[Stored records]
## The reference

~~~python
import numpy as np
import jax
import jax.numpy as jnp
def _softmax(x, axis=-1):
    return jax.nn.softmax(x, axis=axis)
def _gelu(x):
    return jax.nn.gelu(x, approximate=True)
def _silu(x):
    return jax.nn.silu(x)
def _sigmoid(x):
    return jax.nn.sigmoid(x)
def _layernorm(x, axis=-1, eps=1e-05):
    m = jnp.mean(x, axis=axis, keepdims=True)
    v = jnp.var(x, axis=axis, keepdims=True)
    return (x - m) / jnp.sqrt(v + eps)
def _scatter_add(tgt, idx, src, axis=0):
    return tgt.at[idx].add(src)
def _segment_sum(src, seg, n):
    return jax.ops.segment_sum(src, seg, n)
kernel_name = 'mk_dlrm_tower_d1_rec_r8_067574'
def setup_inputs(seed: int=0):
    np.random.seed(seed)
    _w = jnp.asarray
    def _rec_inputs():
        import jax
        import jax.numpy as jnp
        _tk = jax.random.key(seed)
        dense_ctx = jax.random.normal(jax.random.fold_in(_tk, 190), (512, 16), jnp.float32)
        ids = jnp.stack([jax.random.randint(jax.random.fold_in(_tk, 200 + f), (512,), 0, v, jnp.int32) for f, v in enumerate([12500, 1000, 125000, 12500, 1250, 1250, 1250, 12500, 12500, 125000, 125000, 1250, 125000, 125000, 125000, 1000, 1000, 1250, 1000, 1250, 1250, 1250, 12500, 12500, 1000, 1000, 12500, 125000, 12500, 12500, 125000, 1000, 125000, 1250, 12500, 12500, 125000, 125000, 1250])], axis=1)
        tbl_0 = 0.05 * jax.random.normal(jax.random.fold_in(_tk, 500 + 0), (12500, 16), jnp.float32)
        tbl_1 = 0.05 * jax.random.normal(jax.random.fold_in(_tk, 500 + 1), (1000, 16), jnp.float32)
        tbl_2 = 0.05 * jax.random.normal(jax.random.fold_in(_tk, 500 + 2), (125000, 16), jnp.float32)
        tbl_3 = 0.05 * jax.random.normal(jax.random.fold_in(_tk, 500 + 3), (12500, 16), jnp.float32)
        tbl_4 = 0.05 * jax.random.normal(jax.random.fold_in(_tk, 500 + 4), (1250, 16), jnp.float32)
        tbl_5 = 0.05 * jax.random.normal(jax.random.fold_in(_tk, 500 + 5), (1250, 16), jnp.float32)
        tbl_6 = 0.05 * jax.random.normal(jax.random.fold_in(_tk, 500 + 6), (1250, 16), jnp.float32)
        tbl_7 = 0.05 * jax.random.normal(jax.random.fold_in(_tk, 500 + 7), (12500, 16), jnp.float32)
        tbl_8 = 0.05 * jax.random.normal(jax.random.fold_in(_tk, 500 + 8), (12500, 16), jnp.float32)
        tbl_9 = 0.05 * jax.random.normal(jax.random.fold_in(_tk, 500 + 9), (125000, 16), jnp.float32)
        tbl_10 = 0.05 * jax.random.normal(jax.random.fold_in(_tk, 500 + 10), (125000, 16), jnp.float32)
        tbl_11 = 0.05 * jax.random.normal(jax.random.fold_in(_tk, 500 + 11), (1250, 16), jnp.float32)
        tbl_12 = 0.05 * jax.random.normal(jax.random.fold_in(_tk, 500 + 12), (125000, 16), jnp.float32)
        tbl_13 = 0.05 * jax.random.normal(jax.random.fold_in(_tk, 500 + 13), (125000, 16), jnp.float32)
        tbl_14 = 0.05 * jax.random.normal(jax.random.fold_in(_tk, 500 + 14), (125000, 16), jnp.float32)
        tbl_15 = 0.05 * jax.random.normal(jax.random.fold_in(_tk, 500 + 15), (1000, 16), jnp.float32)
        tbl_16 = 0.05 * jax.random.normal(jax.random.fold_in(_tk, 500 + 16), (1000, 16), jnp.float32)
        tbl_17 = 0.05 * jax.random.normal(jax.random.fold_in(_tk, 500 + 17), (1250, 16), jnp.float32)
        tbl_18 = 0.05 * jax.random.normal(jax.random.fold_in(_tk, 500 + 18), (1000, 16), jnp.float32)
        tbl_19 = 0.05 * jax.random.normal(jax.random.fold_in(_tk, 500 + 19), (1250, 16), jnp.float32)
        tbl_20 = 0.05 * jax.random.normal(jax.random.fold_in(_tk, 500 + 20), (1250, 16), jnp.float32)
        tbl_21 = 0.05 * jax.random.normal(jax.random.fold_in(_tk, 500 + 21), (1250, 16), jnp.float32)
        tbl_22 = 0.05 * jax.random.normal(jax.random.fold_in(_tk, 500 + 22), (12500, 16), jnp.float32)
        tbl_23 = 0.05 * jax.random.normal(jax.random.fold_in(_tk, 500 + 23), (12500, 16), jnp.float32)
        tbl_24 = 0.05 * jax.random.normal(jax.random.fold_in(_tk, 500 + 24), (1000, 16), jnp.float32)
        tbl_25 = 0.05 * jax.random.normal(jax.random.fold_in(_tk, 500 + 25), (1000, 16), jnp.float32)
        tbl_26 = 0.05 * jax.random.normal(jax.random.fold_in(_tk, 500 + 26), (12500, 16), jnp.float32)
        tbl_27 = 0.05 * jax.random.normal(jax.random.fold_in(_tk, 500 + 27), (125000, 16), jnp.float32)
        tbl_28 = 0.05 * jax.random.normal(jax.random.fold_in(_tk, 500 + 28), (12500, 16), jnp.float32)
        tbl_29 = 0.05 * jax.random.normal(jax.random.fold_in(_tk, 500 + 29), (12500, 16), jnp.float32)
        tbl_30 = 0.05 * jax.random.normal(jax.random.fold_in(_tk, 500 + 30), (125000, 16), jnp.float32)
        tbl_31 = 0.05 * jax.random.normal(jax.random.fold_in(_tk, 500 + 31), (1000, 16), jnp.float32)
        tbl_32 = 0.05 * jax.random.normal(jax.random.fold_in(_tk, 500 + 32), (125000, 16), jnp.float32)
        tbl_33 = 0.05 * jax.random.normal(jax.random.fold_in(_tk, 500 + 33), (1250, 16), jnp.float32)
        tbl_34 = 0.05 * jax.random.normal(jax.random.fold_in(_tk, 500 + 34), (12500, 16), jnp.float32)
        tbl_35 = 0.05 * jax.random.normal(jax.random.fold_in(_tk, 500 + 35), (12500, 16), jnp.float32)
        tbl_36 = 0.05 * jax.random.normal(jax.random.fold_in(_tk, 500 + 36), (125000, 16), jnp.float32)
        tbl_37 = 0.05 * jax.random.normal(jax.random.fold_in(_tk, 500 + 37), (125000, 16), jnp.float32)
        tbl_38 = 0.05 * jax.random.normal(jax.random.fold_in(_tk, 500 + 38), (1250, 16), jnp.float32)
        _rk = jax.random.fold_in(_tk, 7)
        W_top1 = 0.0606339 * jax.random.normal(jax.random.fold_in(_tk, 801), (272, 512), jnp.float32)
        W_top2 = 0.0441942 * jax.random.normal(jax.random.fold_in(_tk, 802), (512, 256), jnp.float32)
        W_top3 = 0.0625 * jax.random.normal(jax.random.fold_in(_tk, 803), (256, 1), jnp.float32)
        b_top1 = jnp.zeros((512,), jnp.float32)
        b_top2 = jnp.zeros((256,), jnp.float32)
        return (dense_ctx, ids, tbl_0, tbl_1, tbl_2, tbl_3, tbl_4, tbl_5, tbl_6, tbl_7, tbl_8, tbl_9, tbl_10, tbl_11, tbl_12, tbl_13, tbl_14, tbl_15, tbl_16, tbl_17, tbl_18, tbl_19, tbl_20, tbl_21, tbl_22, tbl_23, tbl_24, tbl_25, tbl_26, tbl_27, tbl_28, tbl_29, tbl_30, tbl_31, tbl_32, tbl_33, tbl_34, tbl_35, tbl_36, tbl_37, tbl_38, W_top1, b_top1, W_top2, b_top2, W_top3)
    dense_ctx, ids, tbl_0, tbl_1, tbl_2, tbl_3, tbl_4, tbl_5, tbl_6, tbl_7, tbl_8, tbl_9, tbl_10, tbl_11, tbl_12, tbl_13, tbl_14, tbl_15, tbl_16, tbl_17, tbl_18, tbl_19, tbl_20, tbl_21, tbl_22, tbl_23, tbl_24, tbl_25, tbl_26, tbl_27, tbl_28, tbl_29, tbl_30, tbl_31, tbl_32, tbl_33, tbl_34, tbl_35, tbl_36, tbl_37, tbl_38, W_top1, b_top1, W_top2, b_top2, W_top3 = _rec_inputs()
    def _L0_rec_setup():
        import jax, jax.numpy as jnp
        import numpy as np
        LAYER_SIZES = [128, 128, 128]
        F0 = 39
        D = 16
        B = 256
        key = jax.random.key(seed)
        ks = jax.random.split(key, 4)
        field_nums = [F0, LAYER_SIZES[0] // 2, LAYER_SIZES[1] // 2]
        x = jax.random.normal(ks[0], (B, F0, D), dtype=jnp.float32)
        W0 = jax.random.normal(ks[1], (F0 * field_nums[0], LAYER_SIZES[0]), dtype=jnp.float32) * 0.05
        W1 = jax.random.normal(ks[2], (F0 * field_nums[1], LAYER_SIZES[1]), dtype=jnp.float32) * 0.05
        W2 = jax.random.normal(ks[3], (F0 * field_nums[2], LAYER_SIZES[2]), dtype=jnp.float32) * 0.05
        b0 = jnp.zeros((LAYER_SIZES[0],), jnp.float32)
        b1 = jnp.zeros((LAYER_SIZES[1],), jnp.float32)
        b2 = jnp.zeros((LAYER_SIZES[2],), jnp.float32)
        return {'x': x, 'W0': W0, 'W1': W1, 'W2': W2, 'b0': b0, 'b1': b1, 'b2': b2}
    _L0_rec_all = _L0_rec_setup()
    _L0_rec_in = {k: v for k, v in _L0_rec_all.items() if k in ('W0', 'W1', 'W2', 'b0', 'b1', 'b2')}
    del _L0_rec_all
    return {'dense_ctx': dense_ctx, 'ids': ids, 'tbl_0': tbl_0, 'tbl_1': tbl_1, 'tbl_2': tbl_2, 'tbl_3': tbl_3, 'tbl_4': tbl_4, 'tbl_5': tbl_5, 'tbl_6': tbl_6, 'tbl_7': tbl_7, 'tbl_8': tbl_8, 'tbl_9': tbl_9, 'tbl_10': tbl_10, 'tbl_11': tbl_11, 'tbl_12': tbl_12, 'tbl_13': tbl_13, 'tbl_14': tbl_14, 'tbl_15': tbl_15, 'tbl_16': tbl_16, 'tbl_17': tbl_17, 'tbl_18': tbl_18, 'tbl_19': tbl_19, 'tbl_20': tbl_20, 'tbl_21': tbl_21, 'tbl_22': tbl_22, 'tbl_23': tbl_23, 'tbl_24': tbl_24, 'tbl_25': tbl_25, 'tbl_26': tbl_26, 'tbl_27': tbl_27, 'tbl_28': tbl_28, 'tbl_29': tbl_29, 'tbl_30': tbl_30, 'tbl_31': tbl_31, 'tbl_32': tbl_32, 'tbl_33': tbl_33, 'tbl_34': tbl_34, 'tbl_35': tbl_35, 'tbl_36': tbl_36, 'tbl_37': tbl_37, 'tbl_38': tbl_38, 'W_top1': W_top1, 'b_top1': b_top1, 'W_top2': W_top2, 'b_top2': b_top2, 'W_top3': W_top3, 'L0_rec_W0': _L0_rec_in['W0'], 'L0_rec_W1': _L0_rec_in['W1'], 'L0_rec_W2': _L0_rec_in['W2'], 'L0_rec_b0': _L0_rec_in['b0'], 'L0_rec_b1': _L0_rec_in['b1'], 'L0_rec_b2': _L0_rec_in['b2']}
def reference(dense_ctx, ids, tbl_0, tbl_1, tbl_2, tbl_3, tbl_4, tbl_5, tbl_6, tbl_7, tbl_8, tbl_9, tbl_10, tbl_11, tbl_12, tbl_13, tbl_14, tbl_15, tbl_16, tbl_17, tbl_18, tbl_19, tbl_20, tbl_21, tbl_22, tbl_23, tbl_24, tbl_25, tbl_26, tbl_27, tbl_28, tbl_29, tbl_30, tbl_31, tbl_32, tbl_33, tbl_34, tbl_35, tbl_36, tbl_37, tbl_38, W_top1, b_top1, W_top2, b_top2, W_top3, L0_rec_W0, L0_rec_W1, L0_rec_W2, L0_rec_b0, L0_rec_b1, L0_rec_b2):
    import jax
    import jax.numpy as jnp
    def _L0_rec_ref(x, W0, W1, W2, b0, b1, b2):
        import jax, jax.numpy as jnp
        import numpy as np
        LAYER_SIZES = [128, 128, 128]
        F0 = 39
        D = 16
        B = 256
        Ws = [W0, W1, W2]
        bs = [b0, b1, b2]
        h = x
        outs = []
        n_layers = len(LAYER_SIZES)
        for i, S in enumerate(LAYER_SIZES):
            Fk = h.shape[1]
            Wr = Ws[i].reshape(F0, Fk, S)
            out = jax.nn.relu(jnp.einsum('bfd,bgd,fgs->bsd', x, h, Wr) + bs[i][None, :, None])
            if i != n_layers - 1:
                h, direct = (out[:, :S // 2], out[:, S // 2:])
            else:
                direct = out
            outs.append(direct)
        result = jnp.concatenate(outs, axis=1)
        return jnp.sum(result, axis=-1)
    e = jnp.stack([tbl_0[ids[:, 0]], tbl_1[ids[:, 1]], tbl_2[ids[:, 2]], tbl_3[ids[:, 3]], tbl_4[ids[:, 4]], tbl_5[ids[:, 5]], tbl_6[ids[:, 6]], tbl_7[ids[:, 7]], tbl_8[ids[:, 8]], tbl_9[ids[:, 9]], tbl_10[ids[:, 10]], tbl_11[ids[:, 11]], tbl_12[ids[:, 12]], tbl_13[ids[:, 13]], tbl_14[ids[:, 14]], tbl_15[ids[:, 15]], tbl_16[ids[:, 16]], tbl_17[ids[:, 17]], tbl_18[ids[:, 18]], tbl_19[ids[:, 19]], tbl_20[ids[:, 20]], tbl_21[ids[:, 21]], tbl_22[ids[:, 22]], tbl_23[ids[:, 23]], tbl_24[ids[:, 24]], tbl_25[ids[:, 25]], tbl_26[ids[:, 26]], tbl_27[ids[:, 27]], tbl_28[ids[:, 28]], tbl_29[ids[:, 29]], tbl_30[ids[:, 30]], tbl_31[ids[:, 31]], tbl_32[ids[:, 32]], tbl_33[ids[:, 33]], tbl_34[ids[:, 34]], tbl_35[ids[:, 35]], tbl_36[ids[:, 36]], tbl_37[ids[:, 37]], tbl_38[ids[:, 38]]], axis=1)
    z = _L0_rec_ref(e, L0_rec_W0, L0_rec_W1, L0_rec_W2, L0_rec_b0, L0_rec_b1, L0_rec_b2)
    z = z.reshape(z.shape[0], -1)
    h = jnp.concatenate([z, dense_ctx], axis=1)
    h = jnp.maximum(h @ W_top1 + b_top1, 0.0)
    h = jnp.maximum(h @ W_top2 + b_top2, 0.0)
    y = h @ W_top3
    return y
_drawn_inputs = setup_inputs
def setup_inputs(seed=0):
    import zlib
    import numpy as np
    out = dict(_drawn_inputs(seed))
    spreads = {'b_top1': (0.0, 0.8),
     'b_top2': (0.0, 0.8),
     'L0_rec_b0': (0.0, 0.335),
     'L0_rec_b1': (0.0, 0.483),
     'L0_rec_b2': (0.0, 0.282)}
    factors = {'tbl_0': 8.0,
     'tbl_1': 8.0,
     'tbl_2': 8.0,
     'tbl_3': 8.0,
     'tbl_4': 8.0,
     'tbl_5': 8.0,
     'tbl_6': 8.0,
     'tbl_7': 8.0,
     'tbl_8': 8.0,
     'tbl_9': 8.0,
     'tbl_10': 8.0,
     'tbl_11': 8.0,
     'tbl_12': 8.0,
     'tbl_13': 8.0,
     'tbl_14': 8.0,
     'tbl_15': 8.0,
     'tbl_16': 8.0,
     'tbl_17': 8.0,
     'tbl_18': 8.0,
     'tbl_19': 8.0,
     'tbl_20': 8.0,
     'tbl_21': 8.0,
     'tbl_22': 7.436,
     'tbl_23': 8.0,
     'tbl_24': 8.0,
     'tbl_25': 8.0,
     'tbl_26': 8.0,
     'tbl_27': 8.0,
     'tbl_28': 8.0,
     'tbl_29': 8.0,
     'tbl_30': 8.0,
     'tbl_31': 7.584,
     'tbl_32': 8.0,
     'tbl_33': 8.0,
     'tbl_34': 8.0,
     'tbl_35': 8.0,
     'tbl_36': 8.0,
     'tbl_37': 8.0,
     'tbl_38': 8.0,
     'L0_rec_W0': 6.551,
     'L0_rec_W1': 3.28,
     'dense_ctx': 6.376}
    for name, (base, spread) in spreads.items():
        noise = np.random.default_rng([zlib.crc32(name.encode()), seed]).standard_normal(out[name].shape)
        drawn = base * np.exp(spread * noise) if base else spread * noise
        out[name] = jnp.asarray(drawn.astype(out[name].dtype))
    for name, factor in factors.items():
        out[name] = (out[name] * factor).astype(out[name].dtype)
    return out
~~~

**DESCRIPTION OF THE TASK**
Look above for the line with "tbl_10 = 0.05"; retype exactly that line, every line after it up to the line with "tbl_11 = 0.05", and that line too, nothing else.

**RESULT FOR THIS EXERCISE**
        tbl_10 = 0.05 * jax.random.normal(jax.random.fold_in(_tk, 500 + 10), (125000, 16), jnp.float32)
        tbl_11 = 0.05 * jax.random.normal(jax.random.fold_in(_tk, 500 + 11), (1250, 16), jnp.float32)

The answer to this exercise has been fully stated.